[Start of Attachment]
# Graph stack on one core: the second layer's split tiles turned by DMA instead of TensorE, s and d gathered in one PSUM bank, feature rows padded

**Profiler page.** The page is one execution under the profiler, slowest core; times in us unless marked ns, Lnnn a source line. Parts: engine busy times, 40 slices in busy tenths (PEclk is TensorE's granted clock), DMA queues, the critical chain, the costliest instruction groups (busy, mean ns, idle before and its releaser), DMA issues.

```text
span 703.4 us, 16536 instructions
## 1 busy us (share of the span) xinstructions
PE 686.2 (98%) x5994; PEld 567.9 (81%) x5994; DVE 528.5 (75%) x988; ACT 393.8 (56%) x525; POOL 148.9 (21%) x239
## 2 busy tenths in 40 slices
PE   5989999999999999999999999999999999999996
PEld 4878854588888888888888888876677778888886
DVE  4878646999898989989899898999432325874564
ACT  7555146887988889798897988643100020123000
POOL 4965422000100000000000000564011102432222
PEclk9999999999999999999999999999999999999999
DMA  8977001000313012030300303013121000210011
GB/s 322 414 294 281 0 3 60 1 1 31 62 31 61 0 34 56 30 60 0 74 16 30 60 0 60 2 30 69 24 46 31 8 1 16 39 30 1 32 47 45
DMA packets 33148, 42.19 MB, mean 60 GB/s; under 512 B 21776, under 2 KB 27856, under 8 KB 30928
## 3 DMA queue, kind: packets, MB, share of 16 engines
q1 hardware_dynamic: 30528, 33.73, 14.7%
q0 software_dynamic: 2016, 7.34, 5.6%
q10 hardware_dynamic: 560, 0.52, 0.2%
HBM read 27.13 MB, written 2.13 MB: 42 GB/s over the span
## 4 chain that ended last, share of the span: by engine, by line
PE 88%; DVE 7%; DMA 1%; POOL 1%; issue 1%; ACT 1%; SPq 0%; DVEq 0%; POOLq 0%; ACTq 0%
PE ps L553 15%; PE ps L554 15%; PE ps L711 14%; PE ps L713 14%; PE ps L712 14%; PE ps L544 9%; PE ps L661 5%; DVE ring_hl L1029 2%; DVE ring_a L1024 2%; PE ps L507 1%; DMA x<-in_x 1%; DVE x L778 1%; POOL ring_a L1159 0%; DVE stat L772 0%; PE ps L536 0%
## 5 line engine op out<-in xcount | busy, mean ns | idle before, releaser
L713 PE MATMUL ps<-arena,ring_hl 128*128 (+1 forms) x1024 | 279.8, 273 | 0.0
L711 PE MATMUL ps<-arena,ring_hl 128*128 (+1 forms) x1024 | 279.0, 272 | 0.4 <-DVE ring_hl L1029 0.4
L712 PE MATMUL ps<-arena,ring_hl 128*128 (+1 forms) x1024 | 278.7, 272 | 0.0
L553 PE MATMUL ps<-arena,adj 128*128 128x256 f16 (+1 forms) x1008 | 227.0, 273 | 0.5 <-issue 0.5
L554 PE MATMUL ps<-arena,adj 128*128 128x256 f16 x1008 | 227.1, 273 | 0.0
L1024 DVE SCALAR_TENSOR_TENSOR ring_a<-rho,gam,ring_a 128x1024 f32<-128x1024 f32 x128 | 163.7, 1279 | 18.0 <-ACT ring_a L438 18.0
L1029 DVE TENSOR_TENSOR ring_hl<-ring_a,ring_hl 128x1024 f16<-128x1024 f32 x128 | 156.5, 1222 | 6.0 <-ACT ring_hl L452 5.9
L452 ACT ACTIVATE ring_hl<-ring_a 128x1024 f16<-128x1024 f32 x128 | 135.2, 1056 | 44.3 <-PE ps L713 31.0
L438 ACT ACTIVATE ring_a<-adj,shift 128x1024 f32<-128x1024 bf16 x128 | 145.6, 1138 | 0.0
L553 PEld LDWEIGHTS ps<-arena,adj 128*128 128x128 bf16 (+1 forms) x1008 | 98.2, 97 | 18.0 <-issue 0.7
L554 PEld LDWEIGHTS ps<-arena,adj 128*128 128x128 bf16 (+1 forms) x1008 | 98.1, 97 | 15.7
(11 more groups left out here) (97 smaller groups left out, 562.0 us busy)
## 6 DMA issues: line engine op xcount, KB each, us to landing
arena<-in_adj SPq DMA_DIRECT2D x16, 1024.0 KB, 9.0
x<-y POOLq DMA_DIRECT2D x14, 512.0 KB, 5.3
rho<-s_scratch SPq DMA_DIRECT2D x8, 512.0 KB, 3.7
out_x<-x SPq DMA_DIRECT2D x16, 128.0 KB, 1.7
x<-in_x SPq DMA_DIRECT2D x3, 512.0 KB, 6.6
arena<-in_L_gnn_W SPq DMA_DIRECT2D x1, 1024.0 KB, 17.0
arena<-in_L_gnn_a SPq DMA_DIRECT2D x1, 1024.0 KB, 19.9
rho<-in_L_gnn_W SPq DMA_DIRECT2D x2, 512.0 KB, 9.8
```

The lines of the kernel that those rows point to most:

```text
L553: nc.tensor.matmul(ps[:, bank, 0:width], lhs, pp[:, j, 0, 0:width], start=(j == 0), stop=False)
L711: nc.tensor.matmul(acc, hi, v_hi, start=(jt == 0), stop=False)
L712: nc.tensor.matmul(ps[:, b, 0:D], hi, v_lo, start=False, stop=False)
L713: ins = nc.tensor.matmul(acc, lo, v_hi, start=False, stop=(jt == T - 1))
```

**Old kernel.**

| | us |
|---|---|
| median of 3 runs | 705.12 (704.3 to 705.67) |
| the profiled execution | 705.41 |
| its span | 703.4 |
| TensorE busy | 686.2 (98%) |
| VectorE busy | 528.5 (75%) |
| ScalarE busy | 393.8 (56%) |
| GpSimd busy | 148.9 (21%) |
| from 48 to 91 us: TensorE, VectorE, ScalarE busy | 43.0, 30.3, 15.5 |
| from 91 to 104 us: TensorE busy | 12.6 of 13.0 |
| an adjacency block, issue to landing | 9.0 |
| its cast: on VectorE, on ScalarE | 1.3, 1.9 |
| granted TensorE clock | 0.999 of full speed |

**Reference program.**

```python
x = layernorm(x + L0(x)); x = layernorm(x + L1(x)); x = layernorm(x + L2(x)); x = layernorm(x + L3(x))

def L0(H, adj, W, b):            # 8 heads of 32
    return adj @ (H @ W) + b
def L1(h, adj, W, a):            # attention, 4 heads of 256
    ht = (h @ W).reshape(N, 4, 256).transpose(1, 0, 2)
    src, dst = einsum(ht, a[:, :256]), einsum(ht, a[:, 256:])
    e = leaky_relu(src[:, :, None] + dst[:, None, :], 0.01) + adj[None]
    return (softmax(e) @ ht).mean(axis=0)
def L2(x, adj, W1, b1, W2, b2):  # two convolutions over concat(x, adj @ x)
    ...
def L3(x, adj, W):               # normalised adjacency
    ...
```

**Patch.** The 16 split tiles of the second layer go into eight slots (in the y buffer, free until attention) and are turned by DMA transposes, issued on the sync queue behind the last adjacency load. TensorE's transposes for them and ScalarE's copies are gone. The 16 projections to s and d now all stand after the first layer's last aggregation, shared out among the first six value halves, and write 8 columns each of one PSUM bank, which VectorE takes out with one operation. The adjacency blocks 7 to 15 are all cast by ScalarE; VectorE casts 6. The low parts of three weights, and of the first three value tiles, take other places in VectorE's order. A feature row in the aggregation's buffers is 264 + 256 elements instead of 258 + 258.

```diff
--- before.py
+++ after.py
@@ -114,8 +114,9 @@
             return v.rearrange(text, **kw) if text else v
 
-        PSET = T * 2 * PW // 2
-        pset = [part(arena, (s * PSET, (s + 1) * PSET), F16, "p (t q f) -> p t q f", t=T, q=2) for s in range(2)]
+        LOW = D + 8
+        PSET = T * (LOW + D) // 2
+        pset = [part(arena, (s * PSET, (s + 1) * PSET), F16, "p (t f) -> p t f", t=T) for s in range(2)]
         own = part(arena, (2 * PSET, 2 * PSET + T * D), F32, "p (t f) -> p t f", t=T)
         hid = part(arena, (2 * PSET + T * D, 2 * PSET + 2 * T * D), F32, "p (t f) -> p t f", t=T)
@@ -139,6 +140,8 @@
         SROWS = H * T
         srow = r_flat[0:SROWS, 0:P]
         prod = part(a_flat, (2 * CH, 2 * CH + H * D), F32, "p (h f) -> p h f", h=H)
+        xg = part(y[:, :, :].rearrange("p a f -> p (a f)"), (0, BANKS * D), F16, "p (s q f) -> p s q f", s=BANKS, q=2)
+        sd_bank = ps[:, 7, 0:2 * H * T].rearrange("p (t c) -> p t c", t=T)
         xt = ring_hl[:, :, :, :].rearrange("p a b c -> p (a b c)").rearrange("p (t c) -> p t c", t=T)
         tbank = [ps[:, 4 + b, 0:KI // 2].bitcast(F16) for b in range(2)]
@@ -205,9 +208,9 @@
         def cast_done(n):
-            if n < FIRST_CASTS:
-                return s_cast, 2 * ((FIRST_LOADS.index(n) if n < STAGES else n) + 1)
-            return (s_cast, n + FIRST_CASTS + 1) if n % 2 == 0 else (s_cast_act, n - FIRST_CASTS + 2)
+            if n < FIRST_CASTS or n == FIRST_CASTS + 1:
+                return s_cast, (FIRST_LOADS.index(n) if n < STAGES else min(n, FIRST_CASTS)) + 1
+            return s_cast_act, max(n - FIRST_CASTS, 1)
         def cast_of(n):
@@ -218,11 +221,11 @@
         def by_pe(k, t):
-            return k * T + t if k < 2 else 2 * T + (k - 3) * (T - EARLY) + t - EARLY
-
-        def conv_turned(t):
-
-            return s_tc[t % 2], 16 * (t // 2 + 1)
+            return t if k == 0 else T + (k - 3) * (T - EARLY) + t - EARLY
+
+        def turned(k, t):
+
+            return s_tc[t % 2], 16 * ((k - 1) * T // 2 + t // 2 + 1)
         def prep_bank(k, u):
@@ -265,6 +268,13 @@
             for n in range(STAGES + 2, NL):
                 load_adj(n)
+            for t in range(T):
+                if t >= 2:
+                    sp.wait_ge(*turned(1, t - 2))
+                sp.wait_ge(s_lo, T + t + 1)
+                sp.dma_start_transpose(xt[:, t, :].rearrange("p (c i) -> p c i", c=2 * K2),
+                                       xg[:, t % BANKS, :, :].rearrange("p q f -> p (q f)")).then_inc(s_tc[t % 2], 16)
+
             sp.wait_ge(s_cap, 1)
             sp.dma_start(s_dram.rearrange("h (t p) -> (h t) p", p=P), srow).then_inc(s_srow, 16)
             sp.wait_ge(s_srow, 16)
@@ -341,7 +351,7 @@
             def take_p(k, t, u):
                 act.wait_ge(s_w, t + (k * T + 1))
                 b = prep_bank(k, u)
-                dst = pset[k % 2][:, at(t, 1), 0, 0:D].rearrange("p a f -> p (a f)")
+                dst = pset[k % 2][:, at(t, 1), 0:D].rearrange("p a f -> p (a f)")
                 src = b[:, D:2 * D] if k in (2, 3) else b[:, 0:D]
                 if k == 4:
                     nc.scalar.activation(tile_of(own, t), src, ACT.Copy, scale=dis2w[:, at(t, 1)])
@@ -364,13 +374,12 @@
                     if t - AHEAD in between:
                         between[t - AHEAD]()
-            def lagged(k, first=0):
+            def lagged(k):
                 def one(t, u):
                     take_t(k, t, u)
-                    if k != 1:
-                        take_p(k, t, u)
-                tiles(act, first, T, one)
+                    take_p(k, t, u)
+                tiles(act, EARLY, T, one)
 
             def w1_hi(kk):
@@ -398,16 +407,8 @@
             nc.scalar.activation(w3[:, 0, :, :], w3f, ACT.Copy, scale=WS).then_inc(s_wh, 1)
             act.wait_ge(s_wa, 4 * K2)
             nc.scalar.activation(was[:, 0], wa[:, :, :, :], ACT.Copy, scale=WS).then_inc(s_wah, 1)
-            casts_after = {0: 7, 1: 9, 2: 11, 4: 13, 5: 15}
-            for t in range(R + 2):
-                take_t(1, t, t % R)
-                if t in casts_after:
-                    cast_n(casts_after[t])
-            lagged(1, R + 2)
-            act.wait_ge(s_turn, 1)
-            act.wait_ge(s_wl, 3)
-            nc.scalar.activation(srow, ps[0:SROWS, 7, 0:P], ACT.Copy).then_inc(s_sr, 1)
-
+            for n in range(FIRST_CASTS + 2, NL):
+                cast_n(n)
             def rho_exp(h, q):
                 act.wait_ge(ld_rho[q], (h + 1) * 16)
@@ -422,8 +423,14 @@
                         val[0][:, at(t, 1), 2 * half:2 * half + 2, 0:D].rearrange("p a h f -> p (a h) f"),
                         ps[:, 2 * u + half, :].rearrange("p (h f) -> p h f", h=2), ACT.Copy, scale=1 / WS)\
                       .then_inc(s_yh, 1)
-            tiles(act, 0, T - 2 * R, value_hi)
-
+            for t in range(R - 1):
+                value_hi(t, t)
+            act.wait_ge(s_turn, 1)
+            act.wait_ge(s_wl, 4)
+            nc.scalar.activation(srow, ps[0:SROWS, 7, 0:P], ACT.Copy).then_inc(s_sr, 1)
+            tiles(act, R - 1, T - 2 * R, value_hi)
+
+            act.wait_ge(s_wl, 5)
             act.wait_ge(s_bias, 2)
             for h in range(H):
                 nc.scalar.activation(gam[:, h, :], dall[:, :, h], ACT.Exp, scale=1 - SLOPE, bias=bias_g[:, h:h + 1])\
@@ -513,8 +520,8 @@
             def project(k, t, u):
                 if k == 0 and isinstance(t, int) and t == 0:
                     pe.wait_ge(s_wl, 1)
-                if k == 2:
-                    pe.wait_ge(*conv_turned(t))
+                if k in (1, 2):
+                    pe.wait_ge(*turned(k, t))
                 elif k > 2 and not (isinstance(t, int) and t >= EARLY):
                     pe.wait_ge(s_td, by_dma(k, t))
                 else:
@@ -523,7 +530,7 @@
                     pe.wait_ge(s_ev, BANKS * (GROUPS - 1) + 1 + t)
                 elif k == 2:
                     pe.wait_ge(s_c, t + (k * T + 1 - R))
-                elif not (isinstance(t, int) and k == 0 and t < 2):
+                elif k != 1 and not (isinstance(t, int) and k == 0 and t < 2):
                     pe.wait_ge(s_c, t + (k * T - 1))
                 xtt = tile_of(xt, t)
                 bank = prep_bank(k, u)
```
[End of Attachment]
Only the lines above that include the word "execution" belong in the answer; copy each one.

**Profiler page.** The page is one execution under the profiler, slowest core; times in us unless marked ns, Lnnn a source line. Parts: engine busy times, 40 slices in busy tenths (PEclk is TensorE's granted clock), DMA queues, the critical chain, the costliest instruction groups (busy, mean ns, idle before and its releaser), DMA issues.
| the profiled execution | 705.41 |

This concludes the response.